§ **Your objective**
Go through the entries below and print, exactly, the lines starting at the one with "Verdict before the" and ending at the one with "ValueError: I-556: Engine", keeping both ends and no others.

§ **The data**
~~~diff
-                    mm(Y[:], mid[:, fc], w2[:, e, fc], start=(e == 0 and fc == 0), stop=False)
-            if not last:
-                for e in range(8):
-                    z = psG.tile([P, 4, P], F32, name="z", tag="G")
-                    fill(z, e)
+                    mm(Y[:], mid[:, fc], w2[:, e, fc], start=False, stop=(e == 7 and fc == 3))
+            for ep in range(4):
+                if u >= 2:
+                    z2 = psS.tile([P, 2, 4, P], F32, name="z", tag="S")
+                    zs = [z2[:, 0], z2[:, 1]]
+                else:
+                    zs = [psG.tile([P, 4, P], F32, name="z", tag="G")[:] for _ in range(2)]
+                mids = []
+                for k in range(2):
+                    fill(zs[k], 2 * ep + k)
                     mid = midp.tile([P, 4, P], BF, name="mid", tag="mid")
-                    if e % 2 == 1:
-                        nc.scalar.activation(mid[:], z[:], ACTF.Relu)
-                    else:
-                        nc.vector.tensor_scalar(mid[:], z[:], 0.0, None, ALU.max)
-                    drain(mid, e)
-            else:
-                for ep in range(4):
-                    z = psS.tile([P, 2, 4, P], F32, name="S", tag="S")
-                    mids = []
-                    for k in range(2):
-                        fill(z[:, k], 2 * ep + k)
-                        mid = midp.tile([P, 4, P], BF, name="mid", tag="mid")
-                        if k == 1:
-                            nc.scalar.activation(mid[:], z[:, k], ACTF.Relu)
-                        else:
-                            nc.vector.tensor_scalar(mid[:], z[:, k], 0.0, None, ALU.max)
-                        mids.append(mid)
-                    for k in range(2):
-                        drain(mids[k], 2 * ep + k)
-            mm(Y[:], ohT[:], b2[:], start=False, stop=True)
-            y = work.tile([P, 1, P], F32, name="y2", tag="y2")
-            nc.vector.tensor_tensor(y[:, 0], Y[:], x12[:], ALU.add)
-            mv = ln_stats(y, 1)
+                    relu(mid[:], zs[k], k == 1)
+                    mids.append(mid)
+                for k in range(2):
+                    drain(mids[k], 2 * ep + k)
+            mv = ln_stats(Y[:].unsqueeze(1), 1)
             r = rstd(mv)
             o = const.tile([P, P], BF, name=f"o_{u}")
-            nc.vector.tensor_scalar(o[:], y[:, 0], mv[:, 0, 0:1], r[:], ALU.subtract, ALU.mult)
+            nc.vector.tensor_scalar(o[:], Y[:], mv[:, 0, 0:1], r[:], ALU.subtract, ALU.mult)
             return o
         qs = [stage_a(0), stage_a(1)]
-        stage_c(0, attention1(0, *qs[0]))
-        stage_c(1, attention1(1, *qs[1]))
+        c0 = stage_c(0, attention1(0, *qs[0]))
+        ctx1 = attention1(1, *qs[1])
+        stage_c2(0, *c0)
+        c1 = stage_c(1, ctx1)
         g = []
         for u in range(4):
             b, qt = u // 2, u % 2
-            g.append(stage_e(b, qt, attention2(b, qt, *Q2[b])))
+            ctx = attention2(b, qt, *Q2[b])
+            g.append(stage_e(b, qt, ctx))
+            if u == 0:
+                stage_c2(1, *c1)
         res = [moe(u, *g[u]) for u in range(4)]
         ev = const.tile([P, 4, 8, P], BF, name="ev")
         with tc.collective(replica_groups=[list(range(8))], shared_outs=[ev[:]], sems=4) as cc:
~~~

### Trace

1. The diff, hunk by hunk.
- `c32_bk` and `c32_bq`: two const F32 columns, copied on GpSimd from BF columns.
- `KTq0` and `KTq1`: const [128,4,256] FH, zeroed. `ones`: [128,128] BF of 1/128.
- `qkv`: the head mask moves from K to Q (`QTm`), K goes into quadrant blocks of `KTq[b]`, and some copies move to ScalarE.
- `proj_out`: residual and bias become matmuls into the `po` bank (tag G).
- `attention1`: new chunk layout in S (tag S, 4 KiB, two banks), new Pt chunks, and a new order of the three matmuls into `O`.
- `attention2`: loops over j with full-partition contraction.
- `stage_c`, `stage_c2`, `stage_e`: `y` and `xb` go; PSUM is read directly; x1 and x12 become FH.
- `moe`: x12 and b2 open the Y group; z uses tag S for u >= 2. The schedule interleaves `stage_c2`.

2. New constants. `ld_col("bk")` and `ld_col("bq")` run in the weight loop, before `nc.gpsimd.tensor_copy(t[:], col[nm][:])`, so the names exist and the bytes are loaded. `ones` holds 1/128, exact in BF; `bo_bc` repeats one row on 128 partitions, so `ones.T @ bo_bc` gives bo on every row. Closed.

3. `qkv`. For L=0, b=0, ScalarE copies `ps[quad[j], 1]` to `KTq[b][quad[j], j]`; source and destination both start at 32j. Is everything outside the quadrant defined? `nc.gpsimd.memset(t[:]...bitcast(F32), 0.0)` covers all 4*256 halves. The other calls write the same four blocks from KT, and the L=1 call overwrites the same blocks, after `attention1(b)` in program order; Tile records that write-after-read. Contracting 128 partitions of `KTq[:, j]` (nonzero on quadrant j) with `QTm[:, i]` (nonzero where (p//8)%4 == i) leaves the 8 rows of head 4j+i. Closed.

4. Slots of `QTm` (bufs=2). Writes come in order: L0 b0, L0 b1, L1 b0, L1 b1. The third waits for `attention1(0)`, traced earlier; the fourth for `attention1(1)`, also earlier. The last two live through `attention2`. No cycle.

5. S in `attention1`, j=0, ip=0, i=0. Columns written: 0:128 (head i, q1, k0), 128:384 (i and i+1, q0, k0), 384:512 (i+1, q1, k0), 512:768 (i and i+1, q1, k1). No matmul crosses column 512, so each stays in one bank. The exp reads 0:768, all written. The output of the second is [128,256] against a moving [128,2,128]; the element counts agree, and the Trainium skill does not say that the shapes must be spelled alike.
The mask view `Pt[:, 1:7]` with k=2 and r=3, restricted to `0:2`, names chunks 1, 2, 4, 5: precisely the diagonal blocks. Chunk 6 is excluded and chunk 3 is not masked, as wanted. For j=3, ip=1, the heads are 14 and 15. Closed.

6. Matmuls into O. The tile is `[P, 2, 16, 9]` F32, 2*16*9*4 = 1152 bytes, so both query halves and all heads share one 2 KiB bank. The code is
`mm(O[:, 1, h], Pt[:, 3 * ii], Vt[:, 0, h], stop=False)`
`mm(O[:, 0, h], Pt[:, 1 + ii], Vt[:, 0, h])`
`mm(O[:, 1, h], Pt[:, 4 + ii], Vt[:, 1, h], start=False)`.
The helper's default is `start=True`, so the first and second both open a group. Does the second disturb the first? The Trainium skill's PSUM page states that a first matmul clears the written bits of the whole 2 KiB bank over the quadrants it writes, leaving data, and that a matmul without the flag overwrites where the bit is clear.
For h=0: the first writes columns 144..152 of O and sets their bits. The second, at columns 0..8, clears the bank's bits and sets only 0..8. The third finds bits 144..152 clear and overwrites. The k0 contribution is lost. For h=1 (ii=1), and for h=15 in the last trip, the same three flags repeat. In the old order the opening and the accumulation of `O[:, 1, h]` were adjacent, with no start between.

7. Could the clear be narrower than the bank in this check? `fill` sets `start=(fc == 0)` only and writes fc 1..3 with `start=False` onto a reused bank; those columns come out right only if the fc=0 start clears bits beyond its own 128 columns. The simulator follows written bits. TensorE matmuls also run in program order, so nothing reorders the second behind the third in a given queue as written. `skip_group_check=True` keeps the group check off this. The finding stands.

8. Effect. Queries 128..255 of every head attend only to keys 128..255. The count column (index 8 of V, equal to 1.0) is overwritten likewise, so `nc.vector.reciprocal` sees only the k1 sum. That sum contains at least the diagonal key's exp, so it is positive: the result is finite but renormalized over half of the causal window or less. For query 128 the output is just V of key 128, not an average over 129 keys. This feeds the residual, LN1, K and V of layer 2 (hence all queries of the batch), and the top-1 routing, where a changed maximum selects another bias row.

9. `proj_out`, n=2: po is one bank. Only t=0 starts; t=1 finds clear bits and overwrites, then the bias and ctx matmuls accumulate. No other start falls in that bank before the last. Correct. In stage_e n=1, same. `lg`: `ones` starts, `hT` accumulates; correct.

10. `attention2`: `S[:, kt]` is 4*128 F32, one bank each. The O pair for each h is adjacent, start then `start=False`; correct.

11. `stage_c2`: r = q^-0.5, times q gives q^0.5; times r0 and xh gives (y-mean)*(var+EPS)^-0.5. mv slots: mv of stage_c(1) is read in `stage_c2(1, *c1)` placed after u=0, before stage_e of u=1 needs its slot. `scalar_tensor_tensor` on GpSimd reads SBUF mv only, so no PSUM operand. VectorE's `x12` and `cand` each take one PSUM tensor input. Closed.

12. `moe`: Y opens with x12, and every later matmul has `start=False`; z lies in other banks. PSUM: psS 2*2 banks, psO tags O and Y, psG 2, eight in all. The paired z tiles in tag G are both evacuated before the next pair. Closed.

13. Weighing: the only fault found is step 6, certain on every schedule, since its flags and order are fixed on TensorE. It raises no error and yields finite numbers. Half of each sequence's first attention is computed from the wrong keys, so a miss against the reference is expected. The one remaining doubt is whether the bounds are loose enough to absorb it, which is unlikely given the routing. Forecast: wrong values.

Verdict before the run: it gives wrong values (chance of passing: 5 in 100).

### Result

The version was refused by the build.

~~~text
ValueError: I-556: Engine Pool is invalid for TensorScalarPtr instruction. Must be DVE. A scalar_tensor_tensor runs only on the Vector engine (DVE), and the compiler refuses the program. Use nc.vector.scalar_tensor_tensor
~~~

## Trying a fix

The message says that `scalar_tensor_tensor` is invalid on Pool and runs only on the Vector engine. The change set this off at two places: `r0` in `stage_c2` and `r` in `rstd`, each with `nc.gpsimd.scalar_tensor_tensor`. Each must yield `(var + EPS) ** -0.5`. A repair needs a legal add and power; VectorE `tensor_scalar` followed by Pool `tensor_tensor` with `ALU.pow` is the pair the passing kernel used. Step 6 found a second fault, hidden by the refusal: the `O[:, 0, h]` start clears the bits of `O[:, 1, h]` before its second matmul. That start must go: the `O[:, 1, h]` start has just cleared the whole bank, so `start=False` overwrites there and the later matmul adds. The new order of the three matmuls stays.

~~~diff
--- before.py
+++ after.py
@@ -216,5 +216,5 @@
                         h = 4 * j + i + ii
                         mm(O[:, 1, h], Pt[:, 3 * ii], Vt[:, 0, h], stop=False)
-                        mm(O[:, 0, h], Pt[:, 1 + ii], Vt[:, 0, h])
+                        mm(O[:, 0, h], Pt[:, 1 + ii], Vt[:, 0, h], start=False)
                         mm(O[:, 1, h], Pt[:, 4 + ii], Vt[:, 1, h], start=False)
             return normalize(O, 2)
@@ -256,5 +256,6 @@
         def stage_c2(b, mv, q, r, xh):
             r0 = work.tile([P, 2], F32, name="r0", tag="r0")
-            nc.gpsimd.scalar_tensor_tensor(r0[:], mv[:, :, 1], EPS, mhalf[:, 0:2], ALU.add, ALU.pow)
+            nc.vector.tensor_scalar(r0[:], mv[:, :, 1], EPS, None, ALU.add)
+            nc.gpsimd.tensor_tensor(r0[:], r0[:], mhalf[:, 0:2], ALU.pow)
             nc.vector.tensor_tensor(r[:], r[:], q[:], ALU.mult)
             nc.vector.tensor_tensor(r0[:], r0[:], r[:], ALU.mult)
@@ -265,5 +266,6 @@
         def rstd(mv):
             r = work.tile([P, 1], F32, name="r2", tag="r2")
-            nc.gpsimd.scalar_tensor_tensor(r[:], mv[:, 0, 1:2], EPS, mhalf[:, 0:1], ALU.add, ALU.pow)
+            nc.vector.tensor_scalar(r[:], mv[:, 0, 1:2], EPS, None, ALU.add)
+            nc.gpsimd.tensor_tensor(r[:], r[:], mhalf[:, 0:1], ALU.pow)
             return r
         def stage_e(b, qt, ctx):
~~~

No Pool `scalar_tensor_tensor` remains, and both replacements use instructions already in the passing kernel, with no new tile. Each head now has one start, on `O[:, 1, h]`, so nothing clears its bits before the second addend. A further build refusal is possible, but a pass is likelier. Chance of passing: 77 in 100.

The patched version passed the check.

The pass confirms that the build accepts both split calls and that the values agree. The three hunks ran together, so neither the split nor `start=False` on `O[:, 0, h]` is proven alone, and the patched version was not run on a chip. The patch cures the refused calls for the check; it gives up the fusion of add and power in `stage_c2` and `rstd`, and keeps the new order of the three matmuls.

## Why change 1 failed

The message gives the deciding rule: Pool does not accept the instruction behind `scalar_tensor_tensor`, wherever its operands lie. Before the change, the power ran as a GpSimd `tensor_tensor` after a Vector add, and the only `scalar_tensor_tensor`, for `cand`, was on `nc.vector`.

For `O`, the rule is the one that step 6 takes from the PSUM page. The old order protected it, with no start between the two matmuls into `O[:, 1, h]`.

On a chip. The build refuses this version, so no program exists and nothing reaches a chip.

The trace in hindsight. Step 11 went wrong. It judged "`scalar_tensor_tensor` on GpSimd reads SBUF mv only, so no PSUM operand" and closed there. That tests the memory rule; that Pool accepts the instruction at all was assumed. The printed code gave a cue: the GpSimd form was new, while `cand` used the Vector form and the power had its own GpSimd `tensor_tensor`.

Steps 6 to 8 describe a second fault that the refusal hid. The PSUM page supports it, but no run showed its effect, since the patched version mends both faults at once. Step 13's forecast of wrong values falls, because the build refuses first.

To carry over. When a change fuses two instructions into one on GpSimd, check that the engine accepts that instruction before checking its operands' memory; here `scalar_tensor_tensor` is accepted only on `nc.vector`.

§ **Task answer**
Verdict before the run: it gives wrong values (chance of passing: 5 in 100).

### Result

The version was refused by the build.

~~~text
ValueError: I-556: Engine Pool is invalid for TensorScalarPtr instruction. Must be DVE. A scalar_tensor_tensor runs only on the Vector engine (DVE), and the compiler refuses the program. Use nc.vector.scalar_tensor_tensor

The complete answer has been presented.